Ma non c’era solo la Lega a condizionare: al Sud, il centro-destra non è stato mai capace di arginare, anzi non ci ha mai provato, le spinte, spesso più reazionarie che revisioniste, che rimettono in discussione l’Unità, favoleggiando di perdute età dell’oro e sognando impossibili revanscismi.

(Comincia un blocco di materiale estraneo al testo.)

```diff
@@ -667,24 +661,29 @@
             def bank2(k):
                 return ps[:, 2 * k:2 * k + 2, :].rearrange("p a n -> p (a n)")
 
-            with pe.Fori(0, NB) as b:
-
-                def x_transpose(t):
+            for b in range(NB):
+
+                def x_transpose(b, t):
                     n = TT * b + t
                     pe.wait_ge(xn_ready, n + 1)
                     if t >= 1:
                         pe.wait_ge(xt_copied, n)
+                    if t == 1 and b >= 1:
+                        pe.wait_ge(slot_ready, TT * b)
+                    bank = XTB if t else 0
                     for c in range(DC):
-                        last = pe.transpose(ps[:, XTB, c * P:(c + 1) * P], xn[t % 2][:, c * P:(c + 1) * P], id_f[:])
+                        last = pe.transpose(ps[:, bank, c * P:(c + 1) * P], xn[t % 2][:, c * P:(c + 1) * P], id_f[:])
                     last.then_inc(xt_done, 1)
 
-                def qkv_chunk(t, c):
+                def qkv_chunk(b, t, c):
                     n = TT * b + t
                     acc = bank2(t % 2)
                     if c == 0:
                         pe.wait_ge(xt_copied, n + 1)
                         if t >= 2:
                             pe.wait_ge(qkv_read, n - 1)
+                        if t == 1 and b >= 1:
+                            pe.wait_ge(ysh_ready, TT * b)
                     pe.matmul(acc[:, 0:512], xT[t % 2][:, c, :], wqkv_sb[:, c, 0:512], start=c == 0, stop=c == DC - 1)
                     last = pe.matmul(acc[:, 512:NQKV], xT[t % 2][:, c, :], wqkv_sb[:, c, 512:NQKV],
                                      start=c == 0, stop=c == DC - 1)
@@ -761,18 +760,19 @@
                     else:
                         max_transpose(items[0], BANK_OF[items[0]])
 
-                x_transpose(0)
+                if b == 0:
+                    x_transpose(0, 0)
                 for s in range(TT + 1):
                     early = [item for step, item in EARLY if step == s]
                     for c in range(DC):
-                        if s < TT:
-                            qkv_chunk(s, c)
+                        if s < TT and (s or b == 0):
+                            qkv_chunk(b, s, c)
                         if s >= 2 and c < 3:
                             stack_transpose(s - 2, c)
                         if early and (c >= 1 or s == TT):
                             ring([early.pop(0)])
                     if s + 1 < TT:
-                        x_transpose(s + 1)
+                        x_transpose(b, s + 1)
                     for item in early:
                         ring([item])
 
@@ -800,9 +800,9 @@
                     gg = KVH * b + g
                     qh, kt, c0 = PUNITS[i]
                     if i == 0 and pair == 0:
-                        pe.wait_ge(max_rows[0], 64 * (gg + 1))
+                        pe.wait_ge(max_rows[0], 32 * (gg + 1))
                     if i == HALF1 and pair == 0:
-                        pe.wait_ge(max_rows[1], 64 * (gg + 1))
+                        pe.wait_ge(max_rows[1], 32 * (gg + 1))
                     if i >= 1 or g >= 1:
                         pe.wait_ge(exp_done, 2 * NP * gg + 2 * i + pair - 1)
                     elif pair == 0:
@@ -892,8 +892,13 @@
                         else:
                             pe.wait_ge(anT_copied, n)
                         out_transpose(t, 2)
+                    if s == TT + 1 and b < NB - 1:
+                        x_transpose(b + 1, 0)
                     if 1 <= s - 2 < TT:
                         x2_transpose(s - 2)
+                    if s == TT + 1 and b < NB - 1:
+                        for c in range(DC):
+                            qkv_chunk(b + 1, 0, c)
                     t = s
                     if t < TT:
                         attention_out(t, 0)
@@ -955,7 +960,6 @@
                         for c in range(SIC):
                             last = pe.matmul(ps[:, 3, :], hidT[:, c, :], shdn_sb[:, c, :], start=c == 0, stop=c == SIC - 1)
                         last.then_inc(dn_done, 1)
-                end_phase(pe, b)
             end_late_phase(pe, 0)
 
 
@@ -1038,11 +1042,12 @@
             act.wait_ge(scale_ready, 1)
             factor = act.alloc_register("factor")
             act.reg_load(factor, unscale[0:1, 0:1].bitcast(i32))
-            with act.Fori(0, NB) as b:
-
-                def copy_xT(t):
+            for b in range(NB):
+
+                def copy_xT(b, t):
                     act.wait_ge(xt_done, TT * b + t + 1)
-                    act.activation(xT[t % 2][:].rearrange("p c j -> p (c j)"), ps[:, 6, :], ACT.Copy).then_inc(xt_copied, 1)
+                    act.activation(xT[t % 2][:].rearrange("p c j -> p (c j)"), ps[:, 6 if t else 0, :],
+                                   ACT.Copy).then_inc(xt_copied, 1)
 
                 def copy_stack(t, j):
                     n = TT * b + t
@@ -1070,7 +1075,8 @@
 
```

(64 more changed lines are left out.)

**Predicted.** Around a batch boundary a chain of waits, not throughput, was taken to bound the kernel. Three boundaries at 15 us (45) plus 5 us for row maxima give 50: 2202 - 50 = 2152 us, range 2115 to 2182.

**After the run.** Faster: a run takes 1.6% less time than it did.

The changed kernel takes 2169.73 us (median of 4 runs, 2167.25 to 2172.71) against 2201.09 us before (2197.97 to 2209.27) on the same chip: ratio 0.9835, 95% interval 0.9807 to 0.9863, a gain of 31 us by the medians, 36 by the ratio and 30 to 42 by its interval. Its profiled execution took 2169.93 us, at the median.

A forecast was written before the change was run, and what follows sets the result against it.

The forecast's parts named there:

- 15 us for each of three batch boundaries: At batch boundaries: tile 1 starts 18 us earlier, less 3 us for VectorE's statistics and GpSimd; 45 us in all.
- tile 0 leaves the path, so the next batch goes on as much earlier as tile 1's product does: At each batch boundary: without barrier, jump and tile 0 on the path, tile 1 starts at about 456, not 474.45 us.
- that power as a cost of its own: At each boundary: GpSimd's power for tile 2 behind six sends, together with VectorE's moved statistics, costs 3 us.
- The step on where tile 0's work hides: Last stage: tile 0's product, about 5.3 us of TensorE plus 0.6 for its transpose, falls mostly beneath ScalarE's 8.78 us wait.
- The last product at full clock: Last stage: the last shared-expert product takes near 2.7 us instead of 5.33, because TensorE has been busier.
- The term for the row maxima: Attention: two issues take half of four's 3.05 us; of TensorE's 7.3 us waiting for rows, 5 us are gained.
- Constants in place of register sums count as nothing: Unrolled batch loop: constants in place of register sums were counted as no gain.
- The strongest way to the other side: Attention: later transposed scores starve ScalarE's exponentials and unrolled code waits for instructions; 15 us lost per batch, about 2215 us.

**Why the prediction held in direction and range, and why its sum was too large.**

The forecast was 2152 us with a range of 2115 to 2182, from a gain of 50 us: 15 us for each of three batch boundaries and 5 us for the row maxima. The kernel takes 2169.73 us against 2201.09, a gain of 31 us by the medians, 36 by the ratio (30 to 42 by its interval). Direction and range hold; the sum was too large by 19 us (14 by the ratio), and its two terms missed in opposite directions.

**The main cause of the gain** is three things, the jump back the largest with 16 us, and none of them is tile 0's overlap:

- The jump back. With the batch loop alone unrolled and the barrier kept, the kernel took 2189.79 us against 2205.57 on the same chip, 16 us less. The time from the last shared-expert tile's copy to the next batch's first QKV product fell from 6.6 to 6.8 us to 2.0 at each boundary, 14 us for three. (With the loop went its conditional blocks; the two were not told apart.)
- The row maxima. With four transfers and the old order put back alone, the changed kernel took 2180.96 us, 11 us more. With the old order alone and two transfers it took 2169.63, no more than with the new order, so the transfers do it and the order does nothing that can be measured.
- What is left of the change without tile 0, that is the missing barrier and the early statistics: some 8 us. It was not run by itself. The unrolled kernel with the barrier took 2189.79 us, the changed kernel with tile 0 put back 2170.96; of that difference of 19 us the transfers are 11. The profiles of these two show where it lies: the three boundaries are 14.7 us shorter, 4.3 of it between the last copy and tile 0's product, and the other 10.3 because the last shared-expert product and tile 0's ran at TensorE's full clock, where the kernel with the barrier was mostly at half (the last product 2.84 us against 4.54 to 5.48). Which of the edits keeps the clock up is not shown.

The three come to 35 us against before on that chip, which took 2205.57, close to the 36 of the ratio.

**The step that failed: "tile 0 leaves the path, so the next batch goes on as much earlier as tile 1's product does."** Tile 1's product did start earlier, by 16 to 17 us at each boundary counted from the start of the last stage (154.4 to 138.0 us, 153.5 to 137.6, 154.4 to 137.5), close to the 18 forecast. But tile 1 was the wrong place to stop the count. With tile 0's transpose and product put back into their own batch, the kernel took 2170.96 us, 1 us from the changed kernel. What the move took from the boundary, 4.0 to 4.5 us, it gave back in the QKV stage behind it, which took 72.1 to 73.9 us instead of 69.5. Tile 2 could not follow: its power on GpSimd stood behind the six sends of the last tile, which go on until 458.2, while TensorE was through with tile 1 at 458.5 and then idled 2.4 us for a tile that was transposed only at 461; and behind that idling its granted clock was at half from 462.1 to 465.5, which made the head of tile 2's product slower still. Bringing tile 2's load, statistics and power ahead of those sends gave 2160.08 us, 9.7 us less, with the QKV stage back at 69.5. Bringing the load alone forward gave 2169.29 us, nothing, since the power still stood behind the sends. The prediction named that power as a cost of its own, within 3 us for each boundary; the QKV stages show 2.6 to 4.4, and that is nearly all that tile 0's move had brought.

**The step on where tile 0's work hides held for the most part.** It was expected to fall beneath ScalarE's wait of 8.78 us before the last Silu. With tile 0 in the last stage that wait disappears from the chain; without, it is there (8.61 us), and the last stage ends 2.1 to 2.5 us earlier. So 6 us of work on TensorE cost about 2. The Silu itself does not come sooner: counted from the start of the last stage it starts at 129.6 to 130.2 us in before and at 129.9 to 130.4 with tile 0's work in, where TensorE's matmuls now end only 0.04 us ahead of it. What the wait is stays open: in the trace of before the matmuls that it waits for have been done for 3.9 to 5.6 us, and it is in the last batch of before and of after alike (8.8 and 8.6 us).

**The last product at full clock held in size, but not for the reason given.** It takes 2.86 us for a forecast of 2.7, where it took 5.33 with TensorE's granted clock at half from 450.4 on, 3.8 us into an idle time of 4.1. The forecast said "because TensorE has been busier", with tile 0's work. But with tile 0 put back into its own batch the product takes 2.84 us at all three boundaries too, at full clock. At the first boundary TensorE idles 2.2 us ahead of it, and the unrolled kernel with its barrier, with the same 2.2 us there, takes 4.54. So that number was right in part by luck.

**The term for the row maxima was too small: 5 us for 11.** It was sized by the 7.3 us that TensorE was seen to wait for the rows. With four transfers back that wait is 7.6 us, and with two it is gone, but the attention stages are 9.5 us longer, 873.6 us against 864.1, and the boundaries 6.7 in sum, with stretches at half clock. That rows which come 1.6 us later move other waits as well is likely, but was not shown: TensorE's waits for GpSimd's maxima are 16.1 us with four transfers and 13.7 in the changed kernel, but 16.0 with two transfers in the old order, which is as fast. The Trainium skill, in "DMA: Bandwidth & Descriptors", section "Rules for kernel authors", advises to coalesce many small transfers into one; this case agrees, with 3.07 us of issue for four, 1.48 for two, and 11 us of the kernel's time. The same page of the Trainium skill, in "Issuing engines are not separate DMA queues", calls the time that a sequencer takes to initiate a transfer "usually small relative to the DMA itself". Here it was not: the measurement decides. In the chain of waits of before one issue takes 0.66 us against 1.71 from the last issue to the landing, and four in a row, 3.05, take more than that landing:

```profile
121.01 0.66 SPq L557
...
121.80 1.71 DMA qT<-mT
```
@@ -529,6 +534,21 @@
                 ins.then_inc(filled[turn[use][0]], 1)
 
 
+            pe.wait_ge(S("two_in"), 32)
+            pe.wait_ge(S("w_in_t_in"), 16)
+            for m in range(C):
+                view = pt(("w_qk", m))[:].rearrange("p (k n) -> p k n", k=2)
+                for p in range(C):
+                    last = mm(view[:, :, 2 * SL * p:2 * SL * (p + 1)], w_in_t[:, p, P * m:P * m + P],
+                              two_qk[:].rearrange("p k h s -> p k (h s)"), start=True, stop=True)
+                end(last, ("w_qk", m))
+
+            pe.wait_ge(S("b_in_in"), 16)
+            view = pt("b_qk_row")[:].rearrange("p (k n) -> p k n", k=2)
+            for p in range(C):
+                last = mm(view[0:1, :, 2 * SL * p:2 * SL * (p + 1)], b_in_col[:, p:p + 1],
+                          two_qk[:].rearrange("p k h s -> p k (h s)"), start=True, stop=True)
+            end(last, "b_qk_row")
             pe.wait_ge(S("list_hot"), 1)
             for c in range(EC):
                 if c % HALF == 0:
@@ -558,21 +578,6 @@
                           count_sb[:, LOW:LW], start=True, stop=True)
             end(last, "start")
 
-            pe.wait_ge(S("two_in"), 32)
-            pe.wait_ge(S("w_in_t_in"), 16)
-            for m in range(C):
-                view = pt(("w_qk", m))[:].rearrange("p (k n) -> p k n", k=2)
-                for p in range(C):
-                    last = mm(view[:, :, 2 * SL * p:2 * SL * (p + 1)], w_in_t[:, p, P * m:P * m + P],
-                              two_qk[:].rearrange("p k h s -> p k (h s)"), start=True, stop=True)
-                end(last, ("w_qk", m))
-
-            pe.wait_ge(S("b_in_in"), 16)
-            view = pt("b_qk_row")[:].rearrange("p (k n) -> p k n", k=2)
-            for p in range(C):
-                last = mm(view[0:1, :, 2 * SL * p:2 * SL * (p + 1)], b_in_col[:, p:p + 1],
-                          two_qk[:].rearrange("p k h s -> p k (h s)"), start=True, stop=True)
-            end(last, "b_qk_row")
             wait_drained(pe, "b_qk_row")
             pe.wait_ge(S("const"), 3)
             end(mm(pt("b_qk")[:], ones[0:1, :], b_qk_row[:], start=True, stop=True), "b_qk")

E così non solo il centro-destra ha perso un’occasione per definire il proprio profilo culturale; ma ha finito per regalare la Patria a chi aveva bandito questa parola dal proprio vocabolario, perché erede di culture – come quelle comunista e cattolica – che il Risorgimento non l’avevano mai digerito: ed esattamente per la ragione per la quale il centro-destra avrebbe dovuto difenderlo. Ossia, che quel processo era stato il frutto di una classe dirigente borghese capace di visione, volontà e capacità di darvi attuazione, nel solco di una cultura sostanzialmente liberale e democratica.

E dunque la conclusione delle celebrazioni lascia, in fondo, ancora aperta la questione, decisiva, delle culture alle quali vogliono fare riferimento i grandi partiti: ammesso che di una cultura ritengano di aver bisogno, senza accontentarsi di inseguire sondaggi e proteggere potentati.

L’altra questione sollevata da Amato nella sua intervista a “Repubblica” è l’interrogativo se siano le emergenze a unificare l’Italia: per cui, anche il governo Monti sarebbe il frutto di una (parziale) union sacrée resa possibile anche dal clima di riacquisita solidarietà nazionale (senza riferimenti a passate, e non fortunate, formule politiche).